I have an information retrieval application that creates bit arrays on the order of 10s of million bits. The number of ‘set’ bits in the array varies widely, from all clear to all set. Currently, I’m using a straight-forward bit array (java.util.BitSet), so each of my bit arrays takes several megabytes.
My plan is to look at the cardinality of the first N bits, then make a decision about what data structure to use for the remainder. Clearly some data structures are better for very sparse bit arrays, and others when roughly half the bits are set (when most bits are set, I can use negation to treat it as a sparse set of zeroes).
- What structures might be good at each extreme?
- Are there any in the middle?
Here are a few constraints or hints:
- The bits are set only once, and in index order.
- I need 100% accuracy, so something like a Bloom filter isn’t good enough.
- After the set is built, I need to be able to efficiently iterate over the ‘set’ bits.
- The bits are randomly distributed, so run-length–encoding algorithms aren’t likely to be much better than a simple list of bit indexes.
- I’m trying to optimize memory utilization, but speed still carries some weight.
Something with an open source Java implementation is helpful, but not strictly necessary. I’m more interested in the fundamentals.

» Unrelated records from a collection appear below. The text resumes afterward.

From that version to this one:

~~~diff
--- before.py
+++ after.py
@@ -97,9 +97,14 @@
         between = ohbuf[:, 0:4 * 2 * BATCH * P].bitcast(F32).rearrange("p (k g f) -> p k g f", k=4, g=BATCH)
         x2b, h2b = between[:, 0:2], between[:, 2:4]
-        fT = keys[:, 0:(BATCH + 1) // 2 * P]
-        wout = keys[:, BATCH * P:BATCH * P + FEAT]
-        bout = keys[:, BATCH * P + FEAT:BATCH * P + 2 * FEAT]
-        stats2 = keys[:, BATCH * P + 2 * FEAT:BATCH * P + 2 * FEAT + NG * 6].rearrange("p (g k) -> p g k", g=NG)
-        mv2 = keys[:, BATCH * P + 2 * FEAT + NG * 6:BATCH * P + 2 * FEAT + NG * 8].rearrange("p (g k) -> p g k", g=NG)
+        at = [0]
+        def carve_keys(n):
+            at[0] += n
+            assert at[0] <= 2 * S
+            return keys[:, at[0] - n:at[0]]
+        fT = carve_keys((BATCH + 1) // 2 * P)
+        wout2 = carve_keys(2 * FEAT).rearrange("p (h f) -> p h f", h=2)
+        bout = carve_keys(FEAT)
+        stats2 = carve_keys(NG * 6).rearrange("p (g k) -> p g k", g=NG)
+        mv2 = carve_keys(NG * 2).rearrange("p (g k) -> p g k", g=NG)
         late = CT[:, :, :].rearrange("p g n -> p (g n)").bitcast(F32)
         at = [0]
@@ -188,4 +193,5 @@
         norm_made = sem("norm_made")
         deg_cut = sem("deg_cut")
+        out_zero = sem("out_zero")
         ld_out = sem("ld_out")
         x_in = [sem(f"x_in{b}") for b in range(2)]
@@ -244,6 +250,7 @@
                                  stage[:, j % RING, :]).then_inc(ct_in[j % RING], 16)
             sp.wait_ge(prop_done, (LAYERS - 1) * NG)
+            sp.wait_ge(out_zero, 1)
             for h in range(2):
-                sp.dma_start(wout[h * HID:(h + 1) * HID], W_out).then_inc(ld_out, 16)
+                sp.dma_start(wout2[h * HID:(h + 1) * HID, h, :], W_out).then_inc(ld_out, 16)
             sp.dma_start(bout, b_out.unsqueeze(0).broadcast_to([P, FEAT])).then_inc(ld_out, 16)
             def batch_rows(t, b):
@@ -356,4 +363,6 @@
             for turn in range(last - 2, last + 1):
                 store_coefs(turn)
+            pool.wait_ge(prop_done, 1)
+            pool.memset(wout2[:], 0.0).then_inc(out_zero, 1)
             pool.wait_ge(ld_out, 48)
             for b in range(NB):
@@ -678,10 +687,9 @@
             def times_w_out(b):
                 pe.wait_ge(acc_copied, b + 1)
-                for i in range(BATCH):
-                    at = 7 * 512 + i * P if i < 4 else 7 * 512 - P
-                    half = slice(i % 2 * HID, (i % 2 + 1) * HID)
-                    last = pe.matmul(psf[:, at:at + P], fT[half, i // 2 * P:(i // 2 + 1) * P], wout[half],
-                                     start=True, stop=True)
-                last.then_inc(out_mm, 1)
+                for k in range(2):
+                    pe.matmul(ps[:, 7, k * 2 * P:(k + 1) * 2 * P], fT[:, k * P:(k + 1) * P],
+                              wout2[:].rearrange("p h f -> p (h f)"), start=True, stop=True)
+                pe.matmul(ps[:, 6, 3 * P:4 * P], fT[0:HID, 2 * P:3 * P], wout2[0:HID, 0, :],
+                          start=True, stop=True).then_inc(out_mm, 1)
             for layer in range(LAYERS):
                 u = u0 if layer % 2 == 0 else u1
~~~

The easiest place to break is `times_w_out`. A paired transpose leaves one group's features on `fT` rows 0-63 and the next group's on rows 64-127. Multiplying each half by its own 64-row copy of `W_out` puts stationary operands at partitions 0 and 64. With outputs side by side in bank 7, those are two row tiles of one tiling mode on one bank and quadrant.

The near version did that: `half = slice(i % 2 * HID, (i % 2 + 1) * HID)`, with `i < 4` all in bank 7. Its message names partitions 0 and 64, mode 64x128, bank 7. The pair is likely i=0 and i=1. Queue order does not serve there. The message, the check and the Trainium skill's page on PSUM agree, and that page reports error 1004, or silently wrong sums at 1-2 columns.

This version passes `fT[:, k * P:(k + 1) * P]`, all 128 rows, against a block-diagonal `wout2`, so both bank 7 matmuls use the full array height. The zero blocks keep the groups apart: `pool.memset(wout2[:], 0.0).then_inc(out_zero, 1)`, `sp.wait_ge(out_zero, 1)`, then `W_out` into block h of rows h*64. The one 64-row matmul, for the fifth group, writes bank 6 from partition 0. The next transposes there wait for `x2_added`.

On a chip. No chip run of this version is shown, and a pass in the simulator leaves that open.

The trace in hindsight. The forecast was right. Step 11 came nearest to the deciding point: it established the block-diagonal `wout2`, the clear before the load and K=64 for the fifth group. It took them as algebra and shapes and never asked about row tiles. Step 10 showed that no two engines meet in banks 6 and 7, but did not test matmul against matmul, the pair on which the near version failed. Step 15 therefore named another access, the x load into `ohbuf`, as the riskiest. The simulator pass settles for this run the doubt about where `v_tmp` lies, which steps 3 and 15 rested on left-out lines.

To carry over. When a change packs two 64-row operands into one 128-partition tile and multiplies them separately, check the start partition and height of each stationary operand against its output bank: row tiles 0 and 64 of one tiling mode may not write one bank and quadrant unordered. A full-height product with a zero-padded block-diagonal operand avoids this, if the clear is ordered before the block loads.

Unless the data is truly random and has a symmetric 1/0 distribution, then this simply becomes a lossless data compression problem and is very analogous to CCITT Group 3 compression used for black and white (i.e.: Binary) FAX images. CCITT Group 3 uses a Huffman Coding scheme. In the case of FAX they are using a fixed set of Huffman codes, but for a given data set, you can generate a specific set of codes for each data set to improve the compression ratio achieved. As long as you only need to access the bits sequentially, as you implied, this will be a pretty efficient approach. Random access would create some additional challenges, but you could probably generate a binary search tree index to various offset points in the array that would allow you to get close to the desired location and then walk in from there.
Note: The Huffman scheme still works well even if the data is random, as long as the 1/0 distribution is not perfectly even. That is, the less even the distribution, the better the compression ratio.
Finally, if the bits are truly random with an even distribution, then, well, according to Mr. Claude Shannon, you are not going to be able to compress it any significant amount using any scheme.